Он округлил глаза, но вдруг его губы расплылись в знакомой улыбке. Глупой, чуточку нахальной, но Уэнсдей едва сдержалась, чтоб не улыбнуться в ответ.

— А ты ко мне? — он ехидно прищурился.

— Если вы, два балбеса, сейчас не скажете ничего, я вас убью. Вы меня поняли?! — произнёс с пола Вещь.

Уэнсдей нахмурилась. Но её уже не маленький друг прав. Возможно, стоило просто сказать это вслух…

Сейчас или никогда. Либо воскресить любовь, либо наконец зарыть её гроб в лесу и забыть его местоположение.

— Я тебя люблю, — произнесла она в один голос с Ксавье.

Парень ярко заулыбался, а в её носу словно что-то щёлкнуло от переизбытка напряжения, и вдруг оттуда пошла кровь. Собрав её на палец, Уэнсдей нарисовала ею сердце на своей ладони. А в холодной груди стало тепло.
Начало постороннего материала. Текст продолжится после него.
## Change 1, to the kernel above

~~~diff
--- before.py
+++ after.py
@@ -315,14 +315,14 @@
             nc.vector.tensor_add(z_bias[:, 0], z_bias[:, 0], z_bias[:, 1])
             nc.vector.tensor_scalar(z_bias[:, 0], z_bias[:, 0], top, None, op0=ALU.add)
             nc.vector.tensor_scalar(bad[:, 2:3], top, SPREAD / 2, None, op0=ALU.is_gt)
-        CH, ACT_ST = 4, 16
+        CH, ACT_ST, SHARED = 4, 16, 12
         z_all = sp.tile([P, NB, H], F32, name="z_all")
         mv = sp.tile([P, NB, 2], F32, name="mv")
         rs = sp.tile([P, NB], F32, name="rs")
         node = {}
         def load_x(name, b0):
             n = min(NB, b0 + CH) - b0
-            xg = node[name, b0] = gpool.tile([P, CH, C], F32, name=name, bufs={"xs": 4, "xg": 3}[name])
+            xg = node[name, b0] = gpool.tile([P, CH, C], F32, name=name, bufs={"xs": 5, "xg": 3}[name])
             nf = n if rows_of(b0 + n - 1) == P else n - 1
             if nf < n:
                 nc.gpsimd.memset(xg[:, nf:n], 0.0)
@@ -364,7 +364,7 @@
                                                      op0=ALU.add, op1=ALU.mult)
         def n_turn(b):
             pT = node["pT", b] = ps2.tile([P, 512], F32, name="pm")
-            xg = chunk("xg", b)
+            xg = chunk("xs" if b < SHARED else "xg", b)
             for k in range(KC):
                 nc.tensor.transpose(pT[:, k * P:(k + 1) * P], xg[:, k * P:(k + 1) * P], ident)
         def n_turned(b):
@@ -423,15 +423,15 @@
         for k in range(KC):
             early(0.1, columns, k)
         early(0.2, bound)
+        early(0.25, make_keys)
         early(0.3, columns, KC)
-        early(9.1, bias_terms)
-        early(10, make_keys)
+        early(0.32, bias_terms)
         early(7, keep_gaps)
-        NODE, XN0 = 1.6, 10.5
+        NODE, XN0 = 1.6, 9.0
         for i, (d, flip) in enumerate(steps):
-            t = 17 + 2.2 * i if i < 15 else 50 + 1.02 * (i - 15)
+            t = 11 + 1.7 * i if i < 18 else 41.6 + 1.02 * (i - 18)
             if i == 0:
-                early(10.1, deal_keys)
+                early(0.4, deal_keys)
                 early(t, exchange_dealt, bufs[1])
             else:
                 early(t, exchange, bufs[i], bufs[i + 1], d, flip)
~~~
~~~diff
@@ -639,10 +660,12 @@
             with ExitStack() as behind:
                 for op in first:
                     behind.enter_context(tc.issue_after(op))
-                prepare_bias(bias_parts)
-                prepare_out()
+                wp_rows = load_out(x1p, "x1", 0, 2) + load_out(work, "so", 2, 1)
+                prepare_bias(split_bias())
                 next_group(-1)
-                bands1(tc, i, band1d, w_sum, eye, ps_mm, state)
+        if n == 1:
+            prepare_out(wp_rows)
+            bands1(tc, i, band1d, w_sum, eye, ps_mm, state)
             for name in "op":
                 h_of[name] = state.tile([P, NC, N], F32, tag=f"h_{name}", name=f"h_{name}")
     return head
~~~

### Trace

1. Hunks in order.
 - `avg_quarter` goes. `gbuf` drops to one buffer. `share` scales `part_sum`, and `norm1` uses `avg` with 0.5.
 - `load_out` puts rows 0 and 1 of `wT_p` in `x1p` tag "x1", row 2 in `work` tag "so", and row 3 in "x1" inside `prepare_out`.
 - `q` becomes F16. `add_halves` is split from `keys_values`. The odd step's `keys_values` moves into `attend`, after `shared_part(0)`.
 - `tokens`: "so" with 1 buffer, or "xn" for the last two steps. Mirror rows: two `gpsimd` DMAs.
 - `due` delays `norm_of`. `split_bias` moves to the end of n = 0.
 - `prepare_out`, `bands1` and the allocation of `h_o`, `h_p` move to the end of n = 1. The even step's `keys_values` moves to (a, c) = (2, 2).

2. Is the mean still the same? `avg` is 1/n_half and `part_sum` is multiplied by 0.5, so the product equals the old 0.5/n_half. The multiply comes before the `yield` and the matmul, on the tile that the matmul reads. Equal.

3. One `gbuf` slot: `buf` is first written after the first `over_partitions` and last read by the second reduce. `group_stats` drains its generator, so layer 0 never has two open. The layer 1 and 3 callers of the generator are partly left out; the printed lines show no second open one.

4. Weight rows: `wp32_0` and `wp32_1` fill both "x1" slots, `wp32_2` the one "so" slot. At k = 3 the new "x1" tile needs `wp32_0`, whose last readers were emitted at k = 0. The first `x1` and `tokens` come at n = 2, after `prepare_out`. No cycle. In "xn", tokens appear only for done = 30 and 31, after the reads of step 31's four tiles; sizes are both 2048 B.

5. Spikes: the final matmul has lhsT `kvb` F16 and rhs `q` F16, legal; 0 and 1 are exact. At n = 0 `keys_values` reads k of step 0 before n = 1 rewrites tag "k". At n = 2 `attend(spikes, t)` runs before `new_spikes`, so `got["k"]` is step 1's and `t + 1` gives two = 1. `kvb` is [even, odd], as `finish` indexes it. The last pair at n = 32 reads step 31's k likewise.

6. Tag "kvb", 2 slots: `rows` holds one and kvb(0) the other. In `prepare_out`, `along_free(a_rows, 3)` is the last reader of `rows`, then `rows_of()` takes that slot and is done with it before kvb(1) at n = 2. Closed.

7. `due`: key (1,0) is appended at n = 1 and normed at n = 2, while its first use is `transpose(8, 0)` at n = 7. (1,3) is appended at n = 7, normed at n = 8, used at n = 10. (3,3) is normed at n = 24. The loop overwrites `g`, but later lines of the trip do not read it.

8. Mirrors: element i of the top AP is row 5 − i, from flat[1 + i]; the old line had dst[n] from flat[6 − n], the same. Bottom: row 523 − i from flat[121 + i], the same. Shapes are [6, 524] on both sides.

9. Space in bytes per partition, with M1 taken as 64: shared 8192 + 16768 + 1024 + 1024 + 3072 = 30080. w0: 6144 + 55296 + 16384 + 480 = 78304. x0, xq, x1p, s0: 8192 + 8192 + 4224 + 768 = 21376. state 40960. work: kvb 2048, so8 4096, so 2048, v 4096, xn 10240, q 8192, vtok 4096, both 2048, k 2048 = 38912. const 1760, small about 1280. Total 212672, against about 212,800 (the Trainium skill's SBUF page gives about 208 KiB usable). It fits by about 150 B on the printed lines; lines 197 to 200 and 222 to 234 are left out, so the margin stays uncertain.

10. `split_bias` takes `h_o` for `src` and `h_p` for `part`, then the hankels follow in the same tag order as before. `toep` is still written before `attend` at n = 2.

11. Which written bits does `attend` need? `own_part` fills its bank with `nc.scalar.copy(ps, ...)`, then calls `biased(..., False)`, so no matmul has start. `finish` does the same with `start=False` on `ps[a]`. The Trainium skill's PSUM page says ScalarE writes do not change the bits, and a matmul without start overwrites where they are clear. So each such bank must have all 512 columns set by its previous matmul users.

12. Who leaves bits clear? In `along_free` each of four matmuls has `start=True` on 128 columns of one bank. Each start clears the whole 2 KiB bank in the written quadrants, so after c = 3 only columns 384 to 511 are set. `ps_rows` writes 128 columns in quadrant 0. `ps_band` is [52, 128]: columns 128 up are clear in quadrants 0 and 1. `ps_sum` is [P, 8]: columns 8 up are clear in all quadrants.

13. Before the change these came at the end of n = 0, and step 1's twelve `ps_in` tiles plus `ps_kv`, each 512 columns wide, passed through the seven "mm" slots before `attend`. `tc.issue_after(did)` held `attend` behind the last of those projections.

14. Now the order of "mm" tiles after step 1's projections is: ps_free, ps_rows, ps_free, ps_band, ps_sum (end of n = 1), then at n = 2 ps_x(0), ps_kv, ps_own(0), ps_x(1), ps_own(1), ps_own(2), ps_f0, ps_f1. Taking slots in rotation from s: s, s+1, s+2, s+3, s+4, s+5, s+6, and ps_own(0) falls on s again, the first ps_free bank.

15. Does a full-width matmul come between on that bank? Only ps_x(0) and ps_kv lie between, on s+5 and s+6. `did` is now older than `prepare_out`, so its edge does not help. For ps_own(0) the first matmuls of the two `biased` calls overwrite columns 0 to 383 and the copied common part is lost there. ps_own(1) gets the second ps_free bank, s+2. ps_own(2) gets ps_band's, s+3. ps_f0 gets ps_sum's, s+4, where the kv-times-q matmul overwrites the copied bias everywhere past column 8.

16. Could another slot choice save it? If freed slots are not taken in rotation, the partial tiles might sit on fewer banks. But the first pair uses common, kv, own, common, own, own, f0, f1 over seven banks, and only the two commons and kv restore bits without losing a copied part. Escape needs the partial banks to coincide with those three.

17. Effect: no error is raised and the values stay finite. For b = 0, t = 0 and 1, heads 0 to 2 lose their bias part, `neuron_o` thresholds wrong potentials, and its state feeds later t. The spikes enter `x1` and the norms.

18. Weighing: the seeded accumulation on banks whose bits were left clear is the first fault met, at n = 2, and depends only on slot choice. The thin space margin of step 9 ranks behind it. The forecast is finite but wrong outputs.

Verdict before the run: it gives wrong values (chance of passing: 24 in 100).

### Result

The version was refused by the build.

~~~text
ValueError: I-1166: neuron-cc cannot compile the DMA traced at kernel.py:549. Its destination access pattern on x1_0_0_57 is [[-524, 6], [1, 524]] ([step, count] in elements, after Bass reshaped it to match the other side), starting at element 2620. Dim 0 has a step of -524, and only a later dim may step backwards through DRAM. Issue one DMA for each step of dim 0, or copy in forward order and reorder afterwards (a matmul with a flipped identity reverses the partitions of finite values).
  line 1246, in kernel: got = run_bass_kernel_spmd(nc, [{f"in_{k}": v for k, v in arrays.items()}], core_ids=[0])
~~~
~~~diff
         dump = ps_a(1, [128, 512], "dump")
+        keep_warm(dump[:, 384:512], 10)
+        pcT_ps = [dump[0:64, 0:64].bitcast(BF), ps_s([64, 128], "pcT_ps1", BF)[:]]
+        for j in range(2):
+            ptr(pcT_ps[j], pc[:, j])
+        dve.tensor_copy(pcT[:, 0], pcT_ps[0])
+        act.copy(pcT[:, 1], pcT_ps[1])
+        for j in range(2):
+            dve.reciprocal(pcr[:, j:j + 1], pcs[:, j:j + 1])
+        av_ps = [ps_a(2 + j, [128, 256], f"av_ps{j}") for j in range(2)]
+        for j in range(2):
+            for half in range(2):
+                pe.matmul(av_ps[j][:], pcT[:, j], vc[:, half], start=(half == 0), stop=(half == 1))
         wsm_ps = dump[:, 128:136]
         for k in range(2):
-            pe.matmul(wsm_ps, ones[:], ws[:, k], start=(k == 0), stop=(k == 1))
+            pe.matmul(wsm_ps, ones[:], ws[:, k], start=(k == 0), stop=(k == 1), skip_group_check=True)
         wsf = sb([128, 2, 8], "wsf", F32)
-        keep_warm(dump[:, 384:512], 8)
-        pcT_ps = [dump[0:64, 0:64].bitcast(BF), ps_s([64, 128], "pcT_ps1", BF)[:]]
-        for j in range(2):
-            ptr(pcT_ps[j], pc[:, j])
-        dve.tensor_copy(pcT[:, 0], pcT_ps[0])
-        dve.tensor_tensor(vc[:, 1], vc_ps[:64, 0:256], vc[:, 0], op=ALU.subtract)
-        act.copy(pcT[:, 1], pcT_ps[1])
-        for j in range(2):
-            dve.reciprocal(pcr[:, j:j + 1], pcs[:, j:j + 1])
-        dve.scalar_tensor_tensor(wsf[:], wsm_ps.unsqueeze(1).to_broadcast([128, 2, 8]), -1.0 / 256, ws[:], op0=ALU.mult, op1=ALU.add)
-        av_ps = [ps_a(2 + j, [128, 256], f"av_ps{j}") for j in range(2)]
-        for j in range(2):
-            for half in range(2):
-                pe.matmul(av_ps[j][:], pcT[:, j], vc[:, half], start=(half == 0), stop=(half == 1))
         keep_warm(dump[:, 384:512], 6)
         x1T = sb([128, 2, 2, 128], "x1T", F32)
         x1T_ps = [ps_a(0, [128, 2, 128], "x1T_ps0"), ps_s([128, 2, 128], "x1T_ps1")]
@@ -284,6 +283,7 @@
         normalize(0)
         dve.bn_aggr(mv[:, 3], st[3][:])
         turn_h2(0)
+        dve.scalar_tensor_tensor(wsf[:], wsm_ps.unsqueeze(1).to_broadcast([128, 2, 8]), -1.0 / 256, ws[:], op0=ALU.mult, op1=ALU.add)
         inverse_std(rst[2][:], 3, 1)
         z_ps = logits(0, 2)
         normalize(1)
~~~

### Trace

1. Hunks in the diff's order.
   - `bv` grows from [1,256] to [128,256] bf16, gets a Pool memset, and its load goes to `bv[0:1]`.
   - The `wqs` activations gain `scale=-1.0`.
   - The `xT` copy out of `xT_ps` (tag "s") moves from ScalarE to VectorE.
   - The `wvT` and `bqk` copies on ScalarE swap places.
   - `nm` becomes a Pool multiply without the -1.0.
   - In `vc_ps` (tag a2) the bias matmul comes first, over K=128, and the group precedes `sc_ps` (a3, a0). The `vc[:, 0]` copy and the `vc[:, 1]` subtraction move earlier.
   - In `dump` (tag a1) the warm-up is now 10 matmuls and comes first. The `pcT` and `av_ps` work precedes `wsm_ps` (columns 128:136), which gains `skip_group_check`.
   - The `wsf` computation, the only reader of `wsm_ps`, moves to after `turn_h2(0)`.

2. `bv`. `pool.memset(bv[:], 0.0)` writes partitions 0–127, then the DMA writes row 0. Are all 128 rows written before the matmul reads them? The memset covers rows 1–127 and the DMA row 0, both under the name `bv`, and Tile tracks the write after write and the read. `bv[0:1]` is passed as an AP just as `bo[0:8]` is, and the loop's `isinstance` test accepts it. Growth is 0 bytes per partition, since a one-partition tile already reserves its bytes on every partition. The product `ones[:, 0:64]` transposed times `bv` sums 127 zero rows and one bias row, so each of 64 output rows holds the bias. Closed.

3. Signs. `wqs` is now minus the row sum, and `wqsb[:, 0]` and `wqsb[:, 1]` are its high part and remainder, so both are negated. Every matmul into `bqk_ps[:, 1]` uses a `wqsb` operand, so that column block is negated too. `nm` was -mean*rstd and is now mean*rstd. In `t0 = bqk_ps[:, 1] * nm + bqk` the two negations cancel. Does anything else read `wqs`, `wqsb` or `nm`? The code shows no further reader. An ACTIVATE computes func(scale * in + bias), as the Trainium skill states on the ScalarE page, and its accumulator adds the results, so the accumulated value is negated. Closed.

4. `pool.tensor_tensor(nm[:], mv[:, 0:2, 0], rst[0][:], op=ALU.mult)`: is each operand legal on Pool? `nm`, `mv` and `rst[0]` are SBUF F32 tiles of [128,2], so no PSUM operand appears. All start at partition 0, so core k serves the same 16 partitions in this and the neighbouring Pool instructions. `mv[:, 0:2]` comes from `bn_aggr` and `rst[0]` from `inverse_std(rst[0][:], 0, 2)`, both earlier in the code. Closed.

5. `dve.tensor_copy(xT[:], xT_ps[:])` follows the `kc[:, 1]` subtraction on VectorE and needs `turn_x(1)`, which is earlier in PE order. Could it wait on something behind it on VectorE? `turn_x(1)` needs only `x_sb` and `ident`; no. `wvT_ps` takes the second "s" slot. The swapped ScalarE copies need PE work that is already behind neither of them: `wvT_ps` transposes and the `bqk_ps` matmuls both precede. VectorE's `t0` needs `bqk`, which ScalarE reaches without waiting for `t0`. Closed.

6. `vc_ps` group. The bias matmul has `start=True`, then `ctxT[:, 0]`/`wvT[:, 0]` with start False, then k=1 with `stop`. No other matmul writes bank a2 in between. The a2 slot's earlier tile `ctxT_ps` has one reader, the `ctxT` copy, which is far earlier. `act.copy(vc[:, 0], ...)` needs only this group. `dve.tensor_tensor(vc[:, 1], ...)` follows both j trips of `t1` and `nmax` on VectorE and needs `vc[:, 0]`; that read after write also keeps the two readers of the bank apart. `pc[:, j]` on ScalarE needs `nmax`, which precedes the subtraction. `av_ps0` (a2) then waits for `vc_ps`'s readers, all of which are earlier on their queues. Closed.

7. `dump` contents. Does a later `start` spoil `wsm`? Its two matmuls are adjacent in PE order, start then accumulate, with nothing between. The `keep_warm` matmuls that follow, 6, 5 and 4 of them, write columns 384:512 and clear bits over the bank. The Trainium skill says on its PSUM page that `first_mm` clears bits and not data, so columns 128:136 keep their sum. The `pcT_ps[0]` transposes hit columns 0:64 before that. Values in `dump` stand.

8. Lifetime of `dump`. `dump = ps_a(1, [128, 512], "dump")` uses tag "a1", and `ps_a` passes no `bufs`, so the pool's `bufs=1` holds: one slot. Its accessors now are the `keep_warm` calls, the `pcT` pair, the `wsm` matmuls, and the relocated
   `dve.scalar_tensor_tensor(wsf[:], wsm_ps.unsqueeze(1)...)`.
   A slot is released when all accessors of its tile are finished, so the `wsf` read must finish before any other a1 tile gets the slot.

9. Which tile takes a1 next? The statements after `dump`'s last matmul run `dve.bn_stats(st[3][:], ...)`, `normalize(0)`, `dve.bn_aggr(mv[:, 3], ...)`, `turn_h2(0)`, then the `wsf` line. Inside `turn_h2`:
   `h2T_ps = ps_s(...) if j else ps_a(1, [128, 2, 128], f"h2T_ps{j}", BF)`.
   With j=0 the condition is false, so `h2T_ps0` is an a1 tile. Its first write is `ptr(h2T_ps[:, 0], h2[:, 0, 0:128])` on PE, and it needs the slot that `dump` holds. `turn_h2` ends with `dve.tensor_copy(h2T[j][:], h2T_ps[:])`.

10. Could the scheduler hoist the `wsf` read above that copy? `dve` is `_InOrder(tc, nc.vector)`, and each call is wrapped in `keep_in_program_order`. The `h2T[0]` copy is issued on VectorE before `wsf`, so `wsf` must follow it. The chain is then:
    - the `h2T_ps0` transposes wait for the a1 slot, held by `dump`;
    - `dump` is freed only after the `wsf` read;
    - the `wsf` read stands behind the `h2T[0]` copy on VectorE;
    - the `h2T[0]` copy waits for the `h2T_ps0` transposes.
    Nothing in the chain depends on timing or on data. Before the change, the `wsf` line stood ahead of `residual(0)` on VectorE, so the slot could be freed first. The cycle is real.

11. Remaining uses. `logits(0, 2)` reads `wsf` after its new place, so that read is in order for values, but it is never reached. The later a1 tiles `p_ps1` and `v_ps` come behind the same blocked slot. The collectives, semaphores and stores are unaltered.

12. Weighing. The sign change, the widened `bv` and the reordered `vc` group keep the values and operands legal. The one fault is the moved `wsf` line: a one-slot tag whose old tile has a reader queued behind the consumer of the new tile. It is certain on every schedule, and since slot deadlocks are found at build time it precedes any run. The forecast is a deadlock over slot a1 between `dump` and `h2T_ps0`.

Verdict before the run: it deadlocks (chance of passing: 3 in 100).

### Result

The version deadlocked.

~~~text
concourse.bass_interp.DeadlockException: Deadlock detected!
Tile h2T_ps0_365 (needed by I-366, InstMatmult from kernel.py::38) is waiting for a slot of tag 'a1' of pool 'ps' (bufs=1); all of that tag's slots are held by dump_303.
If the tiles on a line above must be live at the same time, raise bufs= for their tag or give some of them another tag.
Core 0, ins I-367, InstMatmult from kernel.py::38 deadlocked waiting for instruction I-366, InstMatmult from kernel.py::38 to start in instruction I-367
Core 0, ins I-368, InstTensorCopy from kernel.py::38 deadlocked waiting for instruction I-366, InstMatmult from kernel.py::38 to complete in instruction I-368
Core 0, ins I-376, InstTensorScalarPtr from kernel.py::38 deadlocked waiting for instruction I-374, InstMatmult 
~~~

По-приятному тепло.

— Это лучший день в моей жизни! — захлопал в ладоши Вещь.

— Если бы не Аякс… ладно, мой тоже! — и Энид захлопала за ним.

А Ксавье сделал шаг вперёд и тотчас накрыл губы Уэнсдей своими. Поцелуй отозвался громкими стуками сердца в голове. И адреналин, наполнивший кровь, сообщил, что с ним она готова жить где угодно и побеждать любые сложности.

Главную сложность она всё равно уже преодолела — она открыла своё сердце для любви. Ксавье Торп смог взломать все замки, что защищали этот вредный орган.

— Ты не виновата ни в чём, Патрисия? — донёсся сзади едва слышный голос Винсента Торпа.

— Виновата только в том, что мало внимания уделяла своей семье раньше. И что это заставило всех поверить, что я и есть злодейка.

— Прости меня, дорогая… — Уэнсдей отстранилась от Ксавье и увидела, как Винсент Торп достал из нагрудного кармана белый платок.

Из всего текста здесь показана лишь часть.